When Deontay enters the courtroom with the other inmates, he heads for a seat in the jury box. Investigators believe that's when he unlocks his cuffs and shackles.
Now he's ready to make a run for it, as soon as all his Confederates are in position. So there's two twins who are eyes and ears in the court? Yeah.
Who are they talking to? They're talking to the people in the car. The getaway.
Right. And so when the car's in position, one twin signals the other twin, twin signals Rosales, and he's like, okay, now everything's in place for you to roll.
And roll he did. The sheriff picked up the story.
One of the twins coughed into a cell phone. that cough was a message to alert them to know that Rosiles was on his way down to the vehicle.
The rest is history. Defense investigator Gentry Chambers.
Look, was there a party, Gentry? You said, man, that was incredible. Of course.
I mean, I'm saying to myself, how many guys actually evade the police and get away? And away for a week.

Except for one postscript that punctures the idea, the young plotters had thought of everything,

rather than just being very lucky.

This is a poor kid from the hood who didn't probably even think this was going to go down the way that it went down.

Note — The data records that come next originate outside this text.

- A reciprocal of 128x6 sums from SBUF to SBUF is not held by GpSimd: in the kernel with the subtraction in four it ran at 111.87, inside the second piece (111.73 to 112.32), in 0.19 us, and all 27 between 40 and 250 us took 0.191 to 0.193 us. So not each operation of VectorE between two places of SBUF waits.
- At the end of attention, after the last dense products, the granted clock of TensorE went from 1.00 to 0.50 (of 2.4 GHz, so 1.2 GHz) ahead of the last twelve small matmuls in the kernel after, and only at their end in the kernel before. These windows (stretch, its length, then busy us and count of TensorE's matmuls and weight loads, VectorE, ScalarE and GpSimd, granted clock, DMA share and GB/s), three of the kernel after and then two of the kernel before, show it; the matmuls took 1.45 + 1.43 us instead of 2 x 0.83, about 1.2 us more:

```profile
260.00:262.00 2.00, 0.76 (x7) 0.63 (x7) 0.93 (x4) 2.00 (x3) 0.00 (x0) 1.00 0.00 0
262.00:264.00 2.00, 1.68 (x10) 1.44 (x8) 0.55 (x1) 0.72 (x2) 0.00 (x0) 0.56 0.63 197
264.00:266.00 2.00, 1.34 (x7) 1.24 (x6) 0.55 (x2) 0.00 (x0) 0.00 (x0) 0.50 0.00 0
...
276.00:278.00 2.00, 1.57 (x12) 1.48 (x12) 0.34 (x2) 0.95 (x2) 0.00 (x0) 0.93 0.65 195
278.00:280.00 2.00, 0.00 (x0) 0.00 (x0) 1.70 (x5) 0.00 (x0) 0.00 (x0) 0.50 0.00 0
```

Look, the car that picked him up didn't even have gas in it.

They had to stop to the gas station. In the months ahead, all eight of those who helped Deontay were charged and convicted.
He's very smart. He's very charming because he got all these people to put their own freedom on the line for him.
As for Deontay Rosillas, he may have been back behind bars on 23-hour lockdown and facing new charges. But he wasn't done.
The escape is not the end of it for this young man. Oh, no, no, no, no.
No, he continues. Not long after he was captured, Deontay wrote this letter to the judge whose court he fled.
He apologized for bolting, said in his defense that he didn't stray far. Then he offered an explanation.
I was clearly trying to just gather evidence for my defense. I had to bust myself out so I could be my own detective to find exculpatory information.
To clear myself and, you know, you're a very fair judge. Like I said, he buttered him up.
Far from trying to gather evidence to help his case, Deontay was actually busy doing other things while he was hunkered down in that motel room. He was just hanging out and talking to friends and going on porn websites.
But Deontay now had other business to pursue. Top of that list, feeding the social media machine to keep the Justice for Deontay campaign alive, recording this message,

which was posted on Facebook.

If you have been placed in jail for a crime you know nothing about or never committed,

would you sit in jail? Let me ask this for you logically. No.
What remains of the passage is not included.